Some Are Discouraged
“A lot of these decisions are being made by examiners who do not have a lot of experience or any experience at all,” Olivares said. “My big concern is that some of these applications are being sent back too quickly. We may end up with some people getting discouraged by having to keep looking for more documents. In some cases, it might even be better to get a recommended denial and then appeal it down the line.”
INS officials said that of the 10,900 applications that had been received by Thursday in the Western Region (about 75% of those in the seven-county Los Angeles district), 7,900 had been complete enough to accept fees and schedule interviews.
Dona Coultice, associate western regional director for legalization, said that the great majority of the remaining 3,000 applications were returned to immigrants for additional documentation. A few applicants were told they clearly do not qualify and that there would be no point in applying, she said. Only about 90 cases had actually been recommended for denial, she said.

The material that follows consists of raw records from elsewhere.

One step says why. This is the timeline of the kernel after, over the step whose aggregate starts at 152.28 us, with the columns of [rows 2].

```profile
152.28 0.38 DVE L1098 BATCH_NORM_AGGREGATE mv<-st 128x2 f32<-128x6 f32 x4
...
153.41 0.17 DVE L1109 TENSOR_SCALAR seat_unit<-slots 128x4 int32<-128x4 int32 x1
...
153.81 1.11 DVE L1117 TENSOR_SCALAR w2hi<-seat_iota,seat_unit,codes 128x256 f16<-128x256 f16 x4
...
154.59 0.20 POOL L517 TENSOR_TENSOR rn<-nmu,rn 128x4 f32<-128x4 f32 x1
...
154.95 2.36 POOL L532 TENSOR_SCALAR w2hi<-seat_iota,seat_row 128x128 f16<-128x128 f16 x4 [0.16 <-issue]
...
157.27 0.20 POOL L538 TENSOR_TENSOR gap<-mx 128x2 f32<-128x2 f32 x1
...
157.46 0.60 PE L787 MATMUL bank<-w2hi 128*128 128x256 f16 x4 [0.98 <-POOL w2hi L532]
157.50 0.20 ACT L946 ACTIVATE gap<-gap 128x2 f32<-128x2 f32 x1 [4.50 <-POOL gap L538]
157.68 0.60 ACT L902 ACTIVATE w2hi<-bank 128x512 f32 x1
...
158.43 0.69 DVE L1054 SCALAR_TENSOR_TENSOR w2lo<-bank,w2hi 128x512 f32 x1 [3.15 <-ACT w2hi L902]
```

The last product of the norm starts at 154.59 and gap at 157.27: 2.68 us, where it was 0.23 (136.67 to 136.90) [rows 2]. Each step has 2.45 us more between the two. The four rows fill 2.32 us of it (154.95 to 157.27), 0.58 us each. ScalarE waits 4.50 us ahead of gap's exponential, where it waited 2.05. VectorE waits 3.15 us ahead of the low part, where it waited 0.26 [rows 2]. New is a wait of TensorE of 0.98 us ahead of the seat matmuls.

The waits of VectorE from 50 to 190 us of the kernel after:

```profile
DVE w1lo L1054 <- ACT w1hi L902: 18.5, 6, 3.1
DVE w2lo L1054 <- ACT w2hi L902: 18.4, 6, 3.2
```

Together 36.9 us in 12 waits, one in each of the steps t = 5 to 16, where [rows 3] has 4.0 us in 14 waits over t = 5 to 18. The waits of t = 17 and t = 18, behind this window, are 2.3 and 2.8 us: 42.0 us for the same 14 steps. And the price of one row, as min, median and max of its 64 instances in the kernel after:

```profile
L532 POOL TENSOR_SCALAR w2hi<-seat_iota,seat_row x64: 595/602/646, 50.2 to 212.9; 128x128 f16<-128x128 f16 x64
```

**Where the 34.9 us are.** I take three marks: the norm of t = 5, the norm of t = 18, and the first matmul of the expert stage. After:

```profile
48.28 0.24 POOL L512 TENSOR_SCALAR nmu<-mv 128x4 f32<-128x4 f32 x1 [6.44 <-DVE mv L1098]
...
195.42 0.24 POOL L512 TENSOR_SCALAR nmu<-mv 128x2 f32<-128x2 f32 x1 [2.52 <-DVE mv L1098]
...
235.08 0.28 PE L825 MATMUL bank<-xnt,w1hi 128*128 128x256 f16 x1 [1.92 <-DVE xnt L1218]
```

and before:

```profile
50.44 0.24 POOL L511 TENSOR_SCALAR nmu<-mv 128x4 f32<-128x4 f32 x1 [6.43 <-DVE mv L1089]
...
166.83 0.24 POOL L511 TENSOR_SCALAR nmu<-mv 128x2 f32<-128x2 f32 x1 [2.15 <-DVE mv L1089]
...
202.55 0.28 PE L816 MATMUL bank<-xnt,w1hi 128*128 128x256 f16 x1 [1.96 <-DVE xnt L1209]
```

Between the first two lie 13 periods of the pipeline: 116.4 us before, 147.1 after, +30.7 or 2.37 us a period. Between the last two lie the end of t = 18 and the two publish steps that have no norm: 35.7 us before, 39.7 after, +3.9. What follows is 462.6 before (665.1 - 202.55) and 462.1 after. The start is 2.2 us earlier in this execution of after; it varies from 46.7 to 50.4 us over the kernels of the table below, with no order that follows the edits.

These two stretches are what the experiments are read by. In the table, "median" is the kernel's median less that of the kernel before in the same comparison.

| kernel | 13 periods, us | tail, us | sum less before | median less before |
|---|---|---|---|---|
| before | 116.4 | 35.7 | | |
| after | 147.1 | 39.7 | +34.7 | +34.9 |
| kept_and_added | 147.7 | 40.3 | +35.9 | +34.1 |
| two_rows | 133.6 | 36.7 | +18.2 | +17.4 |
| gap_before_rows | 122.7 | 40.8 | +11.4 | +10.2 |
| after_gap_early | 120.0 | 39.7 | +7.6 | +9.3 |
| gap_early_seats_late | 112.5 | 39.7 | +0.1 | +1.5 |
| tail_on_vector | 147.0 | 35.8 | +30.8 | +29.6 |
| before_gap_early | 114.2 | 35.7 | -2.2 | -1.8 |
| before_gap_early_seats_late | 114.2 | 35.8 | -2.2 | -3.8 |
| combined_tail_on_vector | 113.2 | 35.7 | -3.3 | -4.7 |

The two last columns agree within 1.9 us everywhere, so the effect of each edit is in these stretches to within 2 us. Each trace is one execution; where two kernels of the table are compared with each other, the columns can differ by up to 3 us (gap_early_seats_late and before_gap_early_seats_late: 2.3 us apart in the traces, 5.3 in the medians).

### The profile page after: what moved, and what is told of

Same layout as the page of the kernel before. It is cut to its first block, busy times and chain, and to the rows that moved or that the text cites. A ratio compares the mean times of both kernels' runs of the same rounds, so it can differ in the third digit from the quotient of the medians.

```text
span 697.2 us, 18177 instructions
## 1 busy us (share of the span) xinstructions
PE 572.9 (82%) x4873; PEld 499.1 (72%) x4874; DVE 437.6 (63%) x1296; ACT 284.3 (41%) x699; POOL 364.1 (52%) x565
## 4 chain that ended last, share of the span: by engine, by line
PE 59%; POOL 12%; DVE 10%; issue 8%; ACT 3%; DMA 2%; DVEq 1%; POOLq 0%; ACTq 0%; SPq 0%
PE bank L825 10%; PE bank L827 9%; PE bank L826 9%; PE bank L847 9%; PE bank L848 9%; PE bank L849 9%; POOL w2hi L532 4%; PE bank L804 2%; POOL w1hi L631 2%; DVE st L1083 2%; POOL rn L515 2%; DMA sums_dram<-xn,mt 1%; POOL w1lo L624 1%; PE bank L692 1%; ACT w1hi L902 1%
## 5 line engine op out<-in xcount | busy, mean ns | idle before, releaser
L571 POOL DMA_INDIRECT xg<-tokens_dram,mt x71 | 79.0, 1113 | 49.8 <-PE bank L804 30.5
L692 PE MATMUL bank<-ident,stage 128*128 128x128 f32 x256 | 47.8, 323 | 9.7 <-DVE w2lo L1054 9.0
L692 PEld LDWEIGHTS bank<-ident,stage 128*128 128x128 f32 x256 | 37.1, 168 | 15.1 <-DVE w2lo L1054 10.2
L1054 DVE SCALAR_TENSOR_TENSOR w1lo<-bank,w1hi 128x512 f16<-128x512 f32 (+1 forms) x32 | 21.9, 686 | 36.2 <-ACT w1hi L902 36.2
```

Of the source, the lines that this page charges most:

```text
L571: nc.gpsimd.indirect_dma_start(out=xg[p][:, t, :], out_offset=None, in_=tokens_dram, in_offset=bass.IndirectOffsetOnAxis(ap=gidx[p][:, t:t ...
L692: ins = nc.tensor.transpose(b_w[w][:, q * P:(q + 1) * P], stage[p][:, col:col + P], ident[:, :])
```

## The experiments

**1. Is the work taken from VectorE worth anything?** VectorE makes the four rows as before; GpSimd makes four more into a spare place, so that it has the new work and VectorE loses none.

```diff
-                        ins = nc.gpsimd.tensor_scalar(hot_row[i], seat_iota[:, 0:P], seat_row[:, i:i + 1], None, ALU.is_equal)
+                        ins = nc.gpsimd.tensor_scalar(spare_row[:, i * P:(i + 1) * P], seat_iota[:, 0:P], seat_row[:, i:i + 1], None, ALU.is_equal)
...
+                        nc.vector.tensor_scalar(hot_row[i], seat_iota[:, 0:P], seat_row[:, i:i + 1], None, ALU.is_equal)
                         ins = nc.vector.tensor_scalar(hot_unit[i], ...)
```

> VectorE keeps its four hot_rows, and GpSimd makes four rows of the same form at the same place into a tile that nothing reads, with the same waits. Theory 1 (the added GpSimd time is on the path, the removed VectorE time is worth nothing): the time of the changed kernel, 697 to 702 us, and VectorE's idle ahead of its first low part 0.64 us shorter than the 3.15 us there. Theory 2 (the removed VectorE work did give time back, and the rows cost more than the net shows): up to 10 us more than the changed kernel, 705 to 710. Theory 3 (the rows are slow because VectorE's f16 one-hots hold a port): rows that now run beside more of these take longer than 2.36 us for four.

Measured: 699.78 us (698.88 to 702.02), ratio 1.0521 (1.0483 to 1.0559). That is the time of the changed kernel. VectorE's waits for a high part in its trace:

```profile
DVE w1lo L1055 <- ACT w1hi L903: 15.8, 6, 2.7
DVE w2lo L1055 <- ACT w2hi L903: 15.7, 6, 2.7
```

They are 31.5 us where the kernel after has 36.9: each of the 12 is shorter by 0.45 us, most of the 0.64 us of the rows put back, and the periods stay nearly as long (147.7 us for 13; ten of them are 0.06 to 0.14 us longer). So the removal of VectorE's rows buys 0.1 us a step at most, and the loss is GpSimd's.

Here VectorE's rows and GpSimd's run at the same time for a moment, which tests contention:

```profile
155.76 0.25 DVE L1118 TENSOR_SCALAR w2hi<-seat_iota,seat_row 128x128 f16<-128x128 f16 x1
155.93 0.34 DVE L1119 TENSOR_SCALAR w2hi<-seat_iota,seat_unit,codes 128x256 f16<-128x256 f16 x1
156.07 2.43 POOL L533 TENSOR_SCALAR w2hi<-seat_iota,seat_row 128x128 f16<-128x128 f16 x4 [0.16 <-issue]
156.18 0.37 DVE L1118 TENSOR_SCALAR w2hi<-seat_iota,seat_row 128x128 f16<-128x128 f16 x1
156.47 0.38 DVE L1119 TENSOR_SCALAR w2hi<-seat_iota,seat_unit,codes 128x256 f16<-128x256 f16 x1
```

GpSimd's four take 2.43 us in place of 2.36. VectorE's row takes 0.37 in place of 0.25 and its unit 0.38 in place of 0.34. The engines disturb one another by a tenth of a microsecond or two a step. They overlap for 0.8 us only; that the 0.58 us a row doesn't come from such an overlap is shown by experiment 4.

Officials have predicted that perhaps more than one million people may eventually apply in the Los Angeles region alone, although the pace would have to pick up considerably for that to occur. The new federal law offers amnesty to illegal aliens who have lived in this country since before January, 1982.
Gustafson of the INS said that the large number of applications returned for more documentation showed the agency’s flexibility. He said that most applicants preferred getting a second chance at shoring up their cases to submitting weak cases which would probably be denied for lack of evidence.
“Why should we recommend for denial when they can go back and get more documents?” Gustafson said. “It would only clog up the system with denied cases that could have otherwise been approved.”